**Problem to solve**
Counting every line in the entries below where the word "means" occurs, report how many there are. Give only that number.
══════
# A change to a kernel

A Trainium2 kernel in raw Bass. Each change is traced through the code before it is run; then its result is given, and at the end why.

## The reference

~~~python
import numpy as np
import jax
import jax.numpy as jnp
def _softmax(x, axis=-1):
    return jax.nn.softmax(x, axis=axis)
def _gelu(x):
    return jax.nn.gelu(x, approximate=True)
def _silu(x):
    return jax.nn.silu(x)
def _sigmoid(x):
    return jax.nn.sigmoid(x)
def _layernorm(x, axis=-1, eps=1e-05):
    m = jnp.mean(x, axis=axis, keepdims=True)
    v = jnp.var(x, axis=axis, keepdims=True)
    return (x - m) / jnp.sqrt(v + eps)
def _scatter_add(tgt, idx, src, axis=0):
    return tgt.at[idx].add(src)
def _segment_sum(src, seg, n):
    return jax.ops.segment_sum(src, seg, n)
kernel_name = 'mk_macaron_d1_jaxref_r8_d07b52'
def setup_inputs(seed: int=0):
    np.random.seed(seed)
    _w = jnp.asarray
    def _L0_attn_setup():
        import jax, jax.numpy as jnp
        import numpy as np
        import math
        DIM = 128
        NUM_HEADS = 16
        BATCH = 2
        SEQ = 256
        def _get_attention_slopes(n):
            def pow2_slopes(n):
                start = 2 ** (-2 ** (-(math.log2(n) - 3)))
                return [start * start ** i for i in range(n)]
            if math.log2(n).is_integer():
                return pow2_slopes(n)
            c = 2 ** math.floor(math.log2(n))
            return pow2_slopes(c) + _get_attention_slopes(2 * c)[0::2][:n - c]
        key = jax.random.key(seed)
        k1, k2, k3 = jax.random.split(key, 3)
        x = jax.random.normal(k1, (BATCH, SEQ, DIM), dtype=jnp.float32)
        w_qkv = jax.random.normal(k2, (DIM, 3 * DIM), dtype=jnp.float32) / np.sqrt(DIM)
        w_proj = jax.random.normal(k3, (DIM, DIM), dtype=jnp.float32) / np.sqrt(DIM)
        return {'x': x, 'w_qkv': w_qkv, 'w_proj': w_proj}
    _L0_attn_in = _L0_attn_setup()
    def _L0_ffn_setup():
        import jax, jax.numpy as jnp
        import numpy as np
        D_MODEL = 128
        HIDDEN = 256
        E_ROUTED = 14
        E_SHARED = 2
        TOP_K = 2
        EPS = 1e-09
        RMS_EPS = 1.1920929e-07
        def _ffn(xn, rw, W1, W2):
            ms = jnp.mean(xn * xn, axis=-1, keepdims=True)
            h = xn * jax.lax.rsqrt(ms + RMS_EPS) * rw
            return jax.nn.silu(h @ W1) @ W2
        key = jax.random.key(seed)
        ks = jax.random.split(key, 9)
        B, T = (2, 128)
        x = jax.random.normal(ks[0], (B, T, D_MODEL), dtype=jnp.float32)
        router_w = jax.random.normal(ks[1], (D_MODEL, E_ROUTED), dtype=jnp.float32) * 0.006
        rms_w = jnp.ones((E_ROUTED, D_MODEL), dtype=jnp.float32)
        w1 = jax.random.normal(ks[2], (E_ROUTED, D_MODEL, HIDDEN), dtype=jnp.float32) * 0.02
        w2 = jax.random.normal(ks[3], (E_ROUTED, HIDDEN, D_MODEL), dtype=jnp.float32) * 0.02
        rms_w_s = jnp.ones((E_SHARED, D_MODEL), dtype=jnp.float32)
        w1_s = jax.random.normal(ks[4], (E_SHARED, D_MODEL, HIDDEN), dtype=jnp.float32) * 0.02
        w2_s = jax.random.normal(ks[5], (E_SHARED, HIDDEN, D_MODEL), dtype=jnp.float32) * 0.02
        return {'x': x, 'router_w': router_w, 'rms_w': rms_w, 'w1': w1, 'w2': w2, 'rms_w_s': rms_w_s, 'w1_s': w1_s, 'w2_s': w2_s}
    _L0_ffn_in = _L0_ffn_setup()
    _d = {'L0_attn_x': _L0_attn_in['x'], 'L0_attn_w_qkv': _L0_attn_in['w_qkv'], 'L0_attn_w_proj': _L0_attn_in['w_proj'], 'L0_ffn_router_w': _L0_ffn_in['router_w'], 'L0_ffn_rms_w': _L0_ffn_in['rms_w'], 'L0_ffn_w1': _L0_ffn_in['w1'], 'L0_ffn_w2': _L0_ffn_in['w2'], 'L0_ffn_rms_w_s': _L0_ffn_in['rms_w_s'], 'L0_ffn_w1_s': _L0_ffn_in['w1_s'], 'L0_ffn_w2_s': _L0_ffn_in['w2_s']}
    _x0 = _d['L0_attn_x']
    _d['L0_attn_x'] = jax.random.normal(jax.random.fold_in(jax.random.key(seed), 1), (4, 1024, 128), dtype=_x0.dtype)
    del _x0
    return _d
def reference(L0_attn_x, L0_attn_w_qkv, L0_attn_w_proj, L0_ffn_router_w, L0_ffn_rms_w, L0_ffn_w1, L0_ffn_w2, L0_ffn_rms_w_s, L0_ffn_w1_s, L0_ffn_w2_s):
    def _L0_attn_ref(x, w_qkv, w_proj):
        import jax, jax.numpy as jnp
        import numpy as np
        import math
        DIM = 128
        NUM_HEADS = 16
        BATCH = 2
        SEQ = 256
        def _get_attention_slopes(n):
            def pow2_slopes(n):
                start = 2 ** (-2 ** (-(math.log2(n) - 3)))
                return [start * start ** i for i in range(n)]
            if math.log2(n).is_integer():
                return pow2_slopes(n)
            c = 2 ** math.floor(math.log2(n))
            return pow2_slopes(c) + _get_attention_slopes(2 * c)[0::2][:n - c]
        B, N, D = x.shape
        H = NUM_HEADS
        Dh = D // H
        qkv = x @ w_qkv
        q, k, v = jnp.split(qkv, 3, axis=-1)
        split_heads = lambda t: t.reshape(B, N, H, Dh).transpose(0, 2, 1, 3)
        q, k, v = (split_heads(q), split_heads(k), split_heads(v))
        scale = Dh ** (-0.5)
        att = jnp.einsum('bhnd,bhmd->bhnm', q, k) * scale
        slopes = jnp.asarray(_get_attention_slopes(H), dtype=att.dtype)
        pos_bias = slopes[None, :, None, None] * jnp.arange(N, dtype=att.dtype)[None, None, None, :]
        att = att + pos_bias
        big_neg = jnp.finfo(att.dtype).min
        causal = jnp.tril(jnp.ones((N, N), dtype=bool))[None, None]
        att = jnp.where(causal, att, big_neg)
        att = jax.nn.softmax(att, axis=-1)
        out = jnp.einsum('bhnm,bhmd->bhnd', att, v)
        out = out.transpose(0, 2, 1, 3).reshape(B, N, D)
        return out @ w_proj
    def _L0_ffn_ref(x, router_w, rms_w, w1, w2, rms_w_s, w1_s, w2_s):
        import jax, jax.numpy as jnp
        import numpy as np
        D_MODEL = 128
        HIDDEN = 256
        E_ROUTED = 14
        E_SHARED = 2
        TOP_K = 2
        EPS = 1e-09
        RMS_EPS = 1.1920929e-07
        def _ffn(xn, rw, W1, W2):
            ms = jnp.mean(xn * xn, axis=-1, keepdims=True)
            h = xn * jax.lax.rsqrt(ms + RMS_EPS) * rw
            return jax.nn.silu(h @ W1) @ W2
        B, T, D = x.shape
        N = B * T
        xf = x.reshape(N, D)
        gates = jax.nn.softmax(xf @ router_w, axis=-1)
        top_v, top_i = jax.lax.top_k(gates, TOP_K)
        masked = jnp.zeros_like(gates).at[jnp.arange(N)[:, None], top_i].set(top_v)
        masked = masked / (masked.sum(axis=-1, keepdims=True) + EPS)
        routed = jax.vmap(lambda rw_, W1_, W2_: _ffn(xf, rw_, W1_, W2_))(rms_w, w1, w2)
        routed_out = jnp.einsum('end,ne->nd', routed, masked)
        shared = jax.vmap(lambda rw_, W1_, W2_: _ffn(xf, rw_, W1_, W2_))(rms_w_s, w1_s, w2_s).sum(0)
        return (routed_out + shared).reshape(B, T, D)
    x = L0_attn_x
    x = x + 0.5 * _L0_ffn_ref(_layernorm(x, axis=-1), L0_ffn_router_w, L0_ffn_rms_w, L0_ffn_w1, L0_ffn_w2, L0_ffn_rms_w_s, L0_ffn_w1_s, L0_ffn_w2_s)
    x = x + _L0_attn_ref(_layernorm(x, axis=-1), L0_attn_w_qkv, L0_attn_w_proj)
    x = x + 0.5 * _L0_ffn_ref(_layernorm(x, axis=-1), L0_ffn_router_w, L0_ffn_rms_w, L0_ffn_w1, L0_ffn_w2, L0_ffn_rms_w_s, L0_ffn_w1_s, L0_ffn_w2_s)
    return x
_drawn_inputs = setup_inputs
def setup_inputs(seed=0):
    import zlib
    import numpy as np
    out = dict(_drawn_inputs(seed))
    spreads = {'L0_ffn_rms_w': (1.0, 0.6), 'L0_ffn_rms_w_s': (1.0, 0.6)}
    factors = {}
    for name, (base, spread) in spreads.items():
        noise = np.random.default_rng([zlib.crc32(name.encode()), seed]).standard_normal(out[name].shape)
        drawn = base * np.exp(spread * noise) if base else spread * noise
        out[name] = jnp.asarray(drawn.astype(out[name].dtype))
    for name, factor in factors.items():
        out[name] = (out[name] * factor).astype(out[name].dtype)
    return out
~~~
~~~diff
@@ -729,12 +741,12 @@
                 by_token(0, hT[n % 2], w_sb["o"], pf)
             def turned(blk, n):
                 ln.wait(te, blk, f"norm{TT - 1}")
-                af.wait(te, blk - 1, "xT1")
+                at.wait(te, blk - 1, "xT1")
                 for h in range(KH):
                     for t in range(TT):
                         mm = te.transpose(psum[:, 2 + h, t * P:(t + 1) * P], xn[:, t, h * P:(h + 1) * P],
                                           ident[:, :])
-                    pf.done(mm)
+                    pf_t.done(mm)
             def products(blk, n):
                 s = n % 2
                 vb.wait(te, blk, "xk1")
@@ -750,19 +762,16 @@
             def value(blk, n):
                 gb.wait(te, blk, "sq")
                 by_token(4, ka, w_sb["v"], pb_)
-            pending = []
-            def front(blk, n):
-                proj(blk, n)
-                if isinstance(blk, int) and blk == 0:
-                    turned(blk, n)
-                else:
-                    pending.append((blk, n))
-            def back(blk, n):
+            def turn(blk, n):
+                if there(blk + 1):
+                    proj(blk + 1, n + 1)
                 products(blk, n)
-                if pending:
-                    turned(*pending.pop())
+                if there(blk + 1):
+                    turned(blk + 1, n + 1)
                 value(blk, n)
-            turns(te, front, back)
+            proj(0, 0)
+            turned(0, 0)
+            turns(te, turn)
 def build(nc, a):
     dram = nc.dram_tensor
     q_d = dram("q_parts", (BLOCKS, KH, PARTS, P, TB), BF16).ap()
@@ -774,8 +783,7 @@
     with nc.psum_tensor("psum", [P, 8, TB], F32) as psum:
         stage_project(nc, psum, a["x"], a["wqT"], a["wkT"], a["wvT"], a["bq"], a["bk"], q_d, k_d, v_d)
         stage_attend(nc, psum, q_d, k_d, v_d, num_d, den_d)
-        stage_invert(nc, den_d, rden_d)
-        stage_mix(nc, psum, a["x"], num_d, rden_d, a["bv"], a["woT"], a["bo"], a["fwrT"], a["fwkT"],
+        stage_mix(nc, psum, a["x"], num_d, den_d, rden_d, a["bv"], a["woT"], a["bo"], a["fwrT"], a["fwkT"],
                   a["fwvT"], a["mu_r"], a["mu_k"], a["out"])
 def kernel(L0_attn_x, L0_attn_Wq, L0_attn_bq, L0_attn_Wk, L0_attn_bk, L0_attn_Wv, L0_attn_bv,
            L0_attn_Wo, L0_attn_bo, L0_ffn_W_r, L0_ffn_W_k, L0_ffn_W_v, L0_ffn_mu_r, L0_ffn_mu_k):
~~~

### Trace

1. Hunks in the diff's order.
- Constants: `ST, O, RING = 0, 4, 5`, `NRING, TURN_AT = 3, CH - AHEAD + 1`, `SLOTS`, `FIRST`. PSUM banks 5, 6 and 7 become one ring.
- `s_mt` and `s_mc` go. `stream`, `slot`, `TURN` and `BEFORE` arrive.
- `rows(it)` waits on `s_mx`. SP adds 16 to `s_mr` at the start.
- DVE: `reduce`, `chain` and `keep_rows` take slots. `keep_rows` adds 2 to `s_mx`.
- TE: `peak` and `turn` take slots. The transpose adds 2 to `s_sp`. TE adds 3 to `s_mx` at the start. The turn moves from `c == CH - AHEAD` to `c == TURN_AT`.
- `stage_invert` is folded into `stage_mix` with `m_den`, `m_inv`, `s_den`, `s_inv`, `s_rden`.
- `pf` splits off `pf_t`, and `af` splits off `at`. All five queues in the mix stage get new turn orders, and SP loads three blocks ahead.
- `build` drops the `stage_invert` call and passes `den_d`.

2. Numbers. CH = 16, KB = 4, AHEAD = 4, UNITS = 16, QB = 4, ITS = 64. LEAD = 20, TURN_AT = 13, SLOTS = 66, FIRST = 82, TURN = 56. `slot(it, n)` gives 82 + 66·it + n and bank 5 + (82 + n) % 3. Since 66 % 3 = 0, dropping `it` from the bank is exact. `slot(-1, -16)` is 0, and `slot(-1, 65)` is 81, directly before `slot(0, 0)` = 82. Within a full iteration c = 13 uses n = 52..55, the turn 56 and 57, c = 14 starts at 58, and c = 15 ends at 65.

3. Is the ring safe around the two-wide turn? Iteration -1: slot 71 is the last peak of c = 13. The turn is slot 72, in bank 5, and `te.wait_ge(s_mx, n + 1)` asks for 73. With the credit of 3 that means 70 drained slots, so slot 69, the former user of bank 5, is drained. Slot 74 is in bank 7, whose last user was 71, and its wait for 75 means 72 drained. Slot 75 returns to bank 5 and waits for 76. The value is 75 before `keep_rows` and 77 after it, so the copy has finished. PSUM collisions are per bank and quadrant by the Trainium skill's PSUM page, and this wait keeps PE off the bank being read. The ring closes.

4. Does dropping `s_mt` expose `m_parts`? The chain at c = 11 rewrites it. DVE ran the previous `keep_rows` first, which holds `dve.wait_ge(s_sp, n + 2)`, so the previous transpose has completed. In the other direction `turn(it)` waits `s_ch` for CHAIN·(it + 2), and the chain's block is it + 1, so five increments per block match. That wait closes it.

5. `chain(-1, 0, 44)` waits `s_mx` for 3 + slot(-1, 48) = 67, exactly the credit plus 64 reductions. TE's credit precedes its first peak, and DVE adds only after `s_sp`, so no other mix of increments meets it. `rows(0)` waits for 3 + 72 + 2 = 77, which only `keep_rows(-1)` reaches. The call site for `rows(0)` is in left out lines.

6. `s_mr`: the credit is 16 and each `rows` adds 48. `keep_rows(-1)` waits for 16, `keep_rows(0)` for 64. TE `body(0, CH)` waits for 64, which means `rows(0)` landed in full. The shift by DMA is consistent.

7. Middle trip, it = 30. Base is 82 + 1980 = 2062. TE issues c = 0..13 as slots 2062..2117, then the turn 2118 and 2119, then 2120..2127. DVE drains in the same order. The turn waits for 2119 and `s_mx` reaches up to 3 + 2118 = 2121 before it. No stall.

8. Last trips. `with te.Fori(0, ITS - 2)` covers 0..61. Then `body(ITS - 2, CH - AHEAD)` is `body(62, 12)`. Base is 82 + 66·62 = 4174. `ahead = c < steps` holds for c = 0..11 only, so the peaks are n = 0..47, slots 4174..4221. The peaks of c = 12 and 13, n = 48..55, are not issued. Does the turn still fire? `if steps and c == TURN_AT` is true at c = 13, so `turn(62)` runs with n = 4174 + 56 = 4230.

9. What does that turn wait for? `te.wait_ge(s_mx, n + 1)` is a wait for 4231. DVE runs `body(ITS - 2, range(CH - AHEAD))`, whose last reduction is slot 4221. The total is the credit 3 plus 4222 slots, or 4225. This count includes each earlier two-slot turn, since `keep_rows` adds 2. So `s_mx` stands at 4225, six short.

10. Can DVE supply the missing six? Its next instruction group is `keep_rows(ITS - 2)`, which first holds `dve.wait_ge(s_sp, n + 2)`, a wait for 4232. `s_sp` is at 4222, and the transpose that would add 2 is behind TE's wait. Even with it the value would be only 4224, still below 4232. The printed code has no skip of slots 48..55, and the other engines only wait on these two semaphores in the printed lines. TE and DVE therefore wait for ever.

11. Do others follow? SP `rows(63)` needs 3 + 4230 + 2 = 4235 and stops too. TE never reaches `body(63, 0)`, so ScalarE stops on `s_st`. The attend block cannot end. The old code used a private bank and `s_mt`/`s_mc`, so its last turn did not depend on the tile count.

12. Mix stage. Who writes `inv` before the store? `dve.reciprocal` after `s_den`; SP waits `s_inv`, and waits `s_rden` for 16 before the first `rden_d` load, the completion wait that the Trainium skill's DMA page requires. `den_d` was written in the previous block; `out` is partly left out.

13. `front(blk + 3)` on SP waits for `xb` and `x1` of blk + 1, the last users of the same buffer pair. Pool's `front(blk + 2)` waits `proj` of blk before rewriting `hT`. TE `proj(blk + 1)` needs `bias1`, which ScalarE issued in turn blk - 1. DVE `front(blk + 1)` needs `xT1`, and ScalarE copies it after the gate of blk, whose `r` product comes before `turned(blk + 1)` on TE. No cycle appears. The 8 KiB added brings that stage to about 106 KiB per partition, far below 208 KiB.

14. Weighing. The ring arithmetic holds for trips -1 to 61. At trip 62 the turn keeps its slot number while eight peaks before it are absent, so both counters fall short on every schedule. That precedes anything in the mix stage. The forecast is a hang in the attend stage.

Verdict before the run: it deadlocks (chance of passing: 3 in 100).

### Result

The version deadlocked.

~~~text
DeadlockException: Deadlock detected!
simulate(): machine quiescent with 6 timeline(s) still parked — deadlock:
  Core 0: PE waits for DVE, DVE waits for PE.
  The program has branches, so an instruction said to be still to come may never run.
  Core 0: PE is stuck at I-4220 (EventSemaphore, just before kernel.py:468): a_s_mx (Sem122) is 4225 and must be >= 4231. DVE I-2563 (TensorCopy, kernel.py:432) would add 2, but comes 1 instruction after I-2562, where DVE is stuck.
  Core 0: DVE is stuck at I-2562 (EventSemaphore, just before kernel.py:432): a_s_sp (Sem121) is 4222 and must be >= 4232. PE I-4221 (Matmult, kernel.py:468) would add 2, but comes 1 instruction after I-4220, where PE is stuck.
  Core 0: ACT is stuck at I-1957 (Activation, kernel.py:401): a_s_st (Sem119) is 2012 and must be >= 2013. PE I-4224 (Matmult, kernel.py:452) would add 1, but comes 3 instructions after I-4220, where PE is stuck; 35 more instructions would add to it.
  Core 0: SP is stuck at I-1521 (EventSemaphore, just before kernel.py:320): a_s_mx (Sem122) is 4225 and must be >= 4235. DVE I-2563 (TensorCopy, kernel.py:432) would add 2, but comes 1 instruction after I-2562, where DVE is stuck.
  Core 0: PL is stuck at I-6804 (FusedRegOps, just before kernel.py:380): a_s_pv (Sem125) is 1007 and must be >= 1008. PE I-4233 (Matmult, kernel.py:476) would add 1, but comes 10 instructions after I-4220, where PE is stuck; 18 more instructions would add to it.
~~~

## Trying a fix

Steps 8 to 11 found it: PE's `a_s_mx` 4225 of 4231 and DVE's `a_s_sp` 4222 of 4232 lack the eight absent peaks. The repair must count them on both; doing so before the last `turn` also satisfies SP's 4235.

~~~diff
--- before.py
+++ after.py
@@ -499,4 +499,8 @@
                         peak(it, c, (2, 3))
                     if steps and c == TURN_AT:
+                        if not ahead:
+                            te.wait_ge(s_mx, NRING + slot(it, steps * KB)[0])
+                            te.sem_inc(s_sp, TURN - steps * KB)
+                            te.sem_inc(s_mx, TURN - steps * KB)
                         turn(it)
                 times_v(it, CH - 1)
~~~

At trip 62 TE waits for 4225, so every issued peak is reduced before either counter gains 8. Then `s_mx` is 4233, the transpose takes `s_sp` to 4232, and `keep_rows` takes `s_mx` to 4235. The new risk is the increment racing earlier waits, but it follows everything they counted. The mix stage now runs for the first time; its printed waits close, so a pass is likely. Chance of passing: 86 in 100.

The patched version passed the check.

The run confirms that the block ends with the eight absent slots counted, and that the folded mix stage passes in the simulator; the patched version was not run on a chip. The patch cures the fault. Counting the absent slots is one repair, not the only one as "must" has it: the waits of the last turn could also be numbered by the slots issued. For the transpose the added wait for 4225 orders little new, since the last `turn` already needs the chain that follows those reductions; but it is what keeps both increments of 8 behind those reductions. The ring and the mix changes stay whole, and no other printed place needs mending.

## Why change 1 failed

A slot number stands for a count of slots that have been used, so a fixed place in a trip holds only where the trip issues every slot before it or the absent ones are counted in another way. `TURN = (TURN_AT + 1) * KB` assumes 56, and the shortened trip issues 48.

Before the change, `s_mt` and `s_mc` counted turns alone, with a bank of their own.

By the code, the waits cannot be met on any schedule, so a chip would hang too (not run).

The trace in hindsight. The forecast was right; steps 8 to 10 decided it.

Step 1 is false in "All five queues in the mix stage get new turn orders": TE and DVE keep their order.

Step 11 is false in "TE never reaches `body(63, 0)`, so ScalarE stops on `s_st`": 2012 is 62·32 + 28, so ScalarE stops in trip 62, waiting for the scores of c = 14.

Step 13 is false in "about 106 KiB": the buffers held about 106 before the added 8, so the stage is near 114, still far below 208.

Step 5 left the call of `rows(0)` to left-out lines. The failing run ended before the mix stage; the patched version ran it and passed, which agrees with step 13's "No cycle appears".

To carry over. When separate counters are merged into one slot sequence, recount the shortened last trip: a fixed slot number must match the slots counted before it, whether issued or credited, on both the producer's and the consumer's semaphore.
══════
**Finished task**
2